Another thing you might be thinking is that you don’t want to degrade the quality of your images by shrinking their size – and truth be told, that’s just not a real concern. It’s true that when you shrink your image sizes, you will lower the quality of your images, but if you’re uploading a 3000 x 4000 pixel image to your website and your site naturally shrinks it down to 300 x 400 pixels anyway – then you’re losing quality already without saving yourself any of that payload size.

To optimize your images, there are 3 things you can do:

  • Crop your image to a size that you actually plan to show it at on your site
  • Re-save the image at about 60 – 70% quality (you won’t notice the difference) using a tool like Photoshop or Gimp
  • Use a non-lossy image optimization tool such as ImageOptim

By following these 3 procedures, you can easily bring a 4MB image down to under 150KB – or even far less if the image is smaller on your site!

Minimize & Concatenate your CSS & JS

If you’re unfamiliar with these concepts, minimizing means running your CSS and JS through a tool which goes through your code and moves it all to just one line, removes extra white space, shortens variable names, and a slew of other optimization techniques to shrink your file size. Minimizing your files can easily cut their payload in half – and it doesn’t affect how your users interact with your site at all.

You only want to minimize your production files – because developing minimized files is near impossible. To help with this, I encourage you to look into a build automation tool such as Gulp or Grunt to make your life easier. For JS, you can use gulp-uglify, and for CSS there’s gulp-minify-css (similar libraries available for Grunt and other build automation systems). Going further for CSS, there’s also gulp-uncss which will strip out any CSS you have from your production files that’s not actually used in your web site. It doesn’t get much better than that!
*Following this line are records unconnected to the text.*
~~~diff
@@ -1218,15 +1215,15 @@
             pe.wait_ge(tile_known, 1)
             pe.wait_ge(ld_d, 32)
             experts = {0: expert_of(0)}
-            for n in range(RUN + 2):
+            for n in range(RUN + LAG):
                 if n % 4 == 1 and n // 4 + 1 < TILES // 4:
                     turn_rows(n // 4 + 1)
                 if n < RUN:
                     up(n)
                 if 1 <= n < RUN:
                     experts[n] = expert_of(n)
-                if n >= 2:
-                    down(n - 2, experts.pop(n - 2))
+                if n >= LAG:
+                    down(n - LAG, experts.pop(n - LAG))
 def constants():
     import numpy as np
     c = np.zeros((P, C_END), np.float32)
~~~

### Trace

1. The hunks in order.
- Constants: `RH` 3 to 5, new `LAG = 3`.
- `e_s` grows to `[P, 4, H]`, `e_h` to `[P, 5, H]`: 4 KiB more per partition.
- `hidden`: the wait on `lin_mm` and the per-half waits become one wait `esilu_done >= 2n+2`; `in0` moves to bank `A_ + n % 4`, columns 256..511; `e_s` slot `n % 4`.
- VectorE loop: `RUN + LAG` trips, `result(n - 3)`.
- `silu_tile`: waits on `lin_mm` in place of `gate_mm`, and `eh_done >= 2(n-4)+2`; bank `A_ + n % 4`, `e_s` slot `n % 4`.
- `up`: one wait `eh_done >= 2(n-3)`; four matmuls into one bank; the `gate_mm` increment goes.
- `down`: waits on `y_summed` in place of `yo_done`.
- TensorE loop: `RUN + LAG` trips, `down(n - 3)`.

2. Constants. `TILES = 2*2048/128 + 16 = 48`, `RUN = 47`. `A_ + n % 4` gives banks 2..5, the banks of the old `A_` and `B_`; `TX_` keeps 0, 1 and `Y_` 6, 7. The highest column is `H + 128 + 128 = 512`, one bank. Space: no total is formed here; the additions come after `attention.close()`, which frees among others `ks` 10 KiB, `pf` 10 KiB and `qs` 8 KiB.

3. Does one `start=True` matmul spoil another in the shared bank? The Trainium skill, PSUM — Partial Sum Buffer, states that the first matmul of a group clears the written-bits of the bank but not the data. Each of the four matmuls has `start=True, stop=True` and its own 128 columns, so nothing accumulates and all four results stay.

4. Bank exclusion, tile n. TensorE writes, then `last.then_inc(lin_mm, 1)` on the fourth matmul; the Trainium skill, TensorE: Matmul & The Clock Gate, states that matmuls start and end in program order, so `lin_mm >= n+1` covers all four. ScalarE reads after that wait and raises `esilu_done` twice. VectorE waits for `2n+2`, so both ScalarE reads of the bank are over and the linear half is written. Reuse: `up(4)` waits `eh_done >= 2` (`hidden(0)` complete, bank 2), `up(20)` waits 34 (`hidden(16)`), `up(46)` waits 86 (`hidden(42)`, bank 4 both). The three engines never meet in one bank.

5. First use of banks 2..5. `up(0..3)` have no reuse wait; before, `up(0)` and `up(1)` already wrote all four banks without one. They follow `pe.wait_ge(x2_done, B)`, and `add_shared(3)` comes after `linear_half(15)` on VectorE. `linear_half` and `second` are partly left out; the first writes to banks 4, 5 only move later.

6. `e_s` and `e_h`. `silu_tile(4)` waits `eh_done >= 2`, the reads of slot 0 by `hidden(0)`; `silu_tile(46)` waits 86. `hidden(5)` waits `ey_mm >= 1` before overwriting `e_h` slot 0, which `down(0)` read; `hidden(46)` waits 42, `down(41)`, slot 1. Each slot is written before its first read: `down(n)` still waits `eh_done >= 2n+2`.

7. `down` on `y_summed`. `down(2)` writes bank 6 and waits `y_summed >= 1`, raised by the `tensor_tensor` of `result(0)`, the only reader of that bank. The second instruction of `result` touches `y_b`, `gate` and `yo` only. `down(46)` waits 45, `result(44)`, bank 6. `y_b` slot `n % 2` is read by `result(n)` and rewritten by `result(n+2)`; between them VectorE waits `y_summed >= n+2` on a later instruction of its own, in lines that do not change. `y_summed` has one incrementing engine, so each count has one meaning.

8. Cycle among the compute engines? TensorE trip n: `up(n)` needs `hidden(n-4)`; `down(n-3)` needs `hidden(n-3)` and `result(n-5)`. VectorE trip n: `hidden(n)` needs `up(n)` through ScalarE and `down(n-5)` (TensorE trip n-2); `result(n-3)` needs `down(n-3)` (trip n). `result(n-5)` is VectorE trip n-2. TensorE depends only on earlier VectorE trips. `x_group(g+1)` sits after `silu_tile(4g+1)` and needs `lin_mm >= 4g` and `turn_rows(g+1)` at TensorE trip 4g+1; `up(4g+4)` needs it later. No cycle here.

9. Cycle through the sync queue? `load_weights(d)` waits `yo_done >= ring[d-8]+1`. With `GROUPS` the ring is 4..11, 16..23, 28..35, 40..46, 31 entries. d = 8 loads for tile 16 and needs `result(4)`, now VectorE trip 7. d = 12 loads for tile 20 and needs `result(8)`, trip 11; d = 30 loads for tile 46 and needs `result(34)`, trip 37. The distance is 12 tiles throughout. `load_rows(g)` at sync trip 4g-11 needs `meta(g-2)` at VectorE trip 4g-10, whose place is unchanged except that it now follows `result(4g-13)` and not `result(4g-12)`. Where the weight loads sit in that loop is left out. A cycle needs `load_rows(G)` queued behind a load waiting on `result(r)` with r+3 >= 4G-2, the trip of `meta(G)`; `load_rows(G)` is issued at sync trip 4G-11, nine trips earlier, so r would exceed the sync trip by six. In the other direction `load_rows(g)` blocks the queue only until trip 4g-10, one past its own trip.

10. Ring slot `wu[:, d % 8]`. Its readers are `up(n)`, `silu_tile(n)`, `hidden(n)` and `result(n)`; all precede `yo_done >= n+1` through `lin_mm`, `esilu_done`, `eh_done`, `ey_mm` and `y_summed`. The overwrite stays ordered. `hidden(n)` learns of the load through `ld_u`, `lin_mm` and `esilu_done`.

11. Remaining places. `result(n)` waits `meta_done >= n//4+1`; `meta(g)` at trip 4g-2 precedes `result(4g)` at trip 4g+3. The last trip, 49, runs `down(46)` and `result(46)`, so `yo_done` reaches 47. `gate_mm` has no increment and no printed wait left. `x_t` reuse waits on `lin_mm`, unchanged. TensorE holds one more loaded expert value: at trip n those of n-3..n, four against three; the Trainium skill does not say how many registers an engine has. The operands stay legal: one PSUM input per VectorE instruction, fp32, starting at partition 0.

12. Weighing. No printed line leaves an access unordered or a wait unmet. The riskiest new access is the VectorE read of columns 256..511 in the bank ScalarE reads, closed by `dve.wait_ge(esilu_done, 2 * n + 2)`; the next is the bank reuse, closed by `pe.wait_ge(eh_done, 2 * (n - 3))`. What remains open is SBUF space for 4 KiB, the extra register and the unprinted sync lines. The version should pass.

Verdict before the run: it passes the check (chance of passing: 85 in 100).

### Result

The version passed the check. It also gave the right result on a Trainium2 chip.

On top of minification, you should concatenate your CSS and JS files so that your users’ browsers only need to download the minimum number of files for your site. Using Sass makes CSS concatenation nice and simple because you can include all your other Sass files into one main file via the @import command, but native JS concatenation is a little more difficult. The new ES6 spec supports Javascript modules so that you can include all of your JS files into a main file, just like we talked about with Sass, but ES6 doesn’t have near enough browser support yet. You can make this better with Babel, or if you want to stick with pure ES5, you can use Browserify which allows you to write CommonJS-style modules.
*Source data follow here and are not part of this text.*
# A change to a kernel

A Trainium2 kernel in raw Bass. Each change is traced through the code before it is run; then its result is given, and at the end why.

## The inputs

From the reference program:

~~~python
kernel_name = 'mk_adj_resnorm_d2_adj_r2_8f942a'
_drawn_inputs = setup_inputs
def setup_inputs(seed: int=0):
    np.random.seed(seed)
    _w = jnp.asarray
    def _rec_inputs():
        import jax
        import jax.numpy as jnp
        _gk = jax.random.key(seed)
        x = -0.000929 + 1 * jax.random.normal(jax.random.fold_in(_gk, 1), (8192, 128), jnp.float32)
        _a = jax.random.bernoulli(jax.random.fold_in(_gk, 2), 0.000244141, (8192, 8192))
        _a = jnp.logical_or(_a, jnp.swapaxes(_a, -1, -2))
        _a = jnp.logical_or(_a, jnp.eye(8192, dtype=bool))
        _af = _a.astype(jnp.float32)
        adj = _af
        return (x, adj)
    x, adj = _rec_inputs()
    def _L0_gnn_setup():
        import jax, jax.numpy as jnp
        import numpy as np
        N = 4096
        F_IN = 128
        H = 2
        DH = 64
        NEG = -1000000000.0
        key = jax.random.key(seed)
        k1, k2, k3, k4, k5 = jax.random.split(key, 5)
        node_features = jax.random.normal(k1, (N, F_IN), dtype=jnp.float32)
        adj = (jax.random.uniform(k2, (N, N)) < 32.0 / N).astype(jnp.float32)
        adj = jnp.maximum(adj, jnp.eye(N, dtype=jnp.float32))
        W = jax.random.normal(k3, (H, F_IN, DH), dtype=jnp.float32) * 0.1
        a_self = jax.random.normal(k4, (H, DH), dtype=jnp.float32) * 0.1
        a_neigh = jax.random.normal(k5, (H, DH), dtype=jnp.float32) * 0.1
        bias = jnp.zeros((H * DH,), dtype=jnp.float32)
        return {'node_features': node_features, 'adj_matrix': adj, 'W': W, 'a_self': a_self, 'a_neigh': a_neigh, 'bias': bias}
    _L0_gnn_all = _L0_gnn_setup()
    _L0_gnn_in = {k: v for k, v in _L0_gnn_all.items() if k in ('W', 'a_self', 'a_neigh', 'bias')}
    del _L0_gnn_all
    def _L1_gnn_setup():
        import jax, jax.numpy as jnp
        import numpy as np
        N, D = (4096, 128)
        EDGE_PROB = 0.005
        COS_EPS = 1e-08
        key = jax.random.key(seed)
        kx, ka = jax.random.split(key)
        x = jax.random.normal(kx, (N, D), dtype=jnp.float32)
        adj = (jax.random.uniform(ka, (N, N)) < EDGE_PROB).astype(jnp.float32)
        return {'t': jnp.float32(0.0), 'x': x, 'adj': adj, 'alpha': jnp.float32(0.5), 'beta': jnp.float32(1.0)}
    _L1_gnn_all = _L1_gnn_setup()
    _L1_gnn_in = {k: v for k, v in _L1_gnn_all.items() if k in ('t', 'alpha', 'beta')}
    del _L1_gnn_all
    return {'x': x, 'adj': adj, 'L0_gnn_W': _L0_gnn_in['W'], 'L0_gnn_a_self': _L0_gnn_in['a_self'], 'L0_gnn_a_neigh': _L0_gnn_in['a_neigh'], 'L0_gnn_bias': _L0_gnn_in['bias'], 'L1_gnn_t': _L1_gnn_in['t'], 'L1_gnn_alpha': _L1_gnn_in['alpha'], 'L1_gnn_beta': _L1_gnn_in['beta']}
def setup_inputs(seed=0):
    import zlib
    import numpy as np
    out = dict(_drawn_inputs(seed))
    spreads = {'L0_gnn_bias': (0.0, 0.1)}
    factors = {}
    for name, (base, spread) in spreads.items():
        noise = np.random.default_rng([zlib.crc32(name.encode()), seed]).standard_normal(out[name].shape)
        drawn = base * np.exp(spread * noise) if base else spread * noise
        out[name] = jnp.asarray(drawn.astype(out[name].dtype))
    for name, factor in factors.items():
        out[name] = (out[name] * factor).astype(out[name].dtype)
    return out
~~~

Still – none of this accounts for external libraries you include such as jQuery or Lodash, which are normally just loaded into the global scope of a web page. To get the most code-supportive practice of concatenating JS files (and CSS files, if you’re not using Sass), you should use a build automation plugin such as gulp-concat where you specify exactly which files you want to concatenate, and it just appends the code one after another into a new file.

Easy peasy.

Limit Web Fonts

Just like images, CSS, and JS, fonts are also a resource that count towards your page’s overall size – and if you overload your site on fonts, then you might have a problem. Services like Google Fonts and Adobe Typekit have become pretty traditional ways of adding fonts to your website – and each of them allows you to select certain versions of fonts to use, such as bold, italic, semibold, bolditalic, light, etc. Each version of a font has to be downloaded by the browser, and the vast majority of times you don’t need every version of a font. I strongly, strongly encourage you to select exactly which font forms you need instead of selecting them all. Being choosey with your fonts could mean the difference between adding 50KB and 500KB of extra weight to your page from fonts.

Use Caching

Last but not least, make sure you establish a cache policy for your website. This can be handled a number of different ways depending on whether you use nginx or apache, and if you’re serving up a dynamic site, then there’s a good chance your CMS or language framework supports forms of both client-side and server-side caching (such as WP Super Cache for WordPress).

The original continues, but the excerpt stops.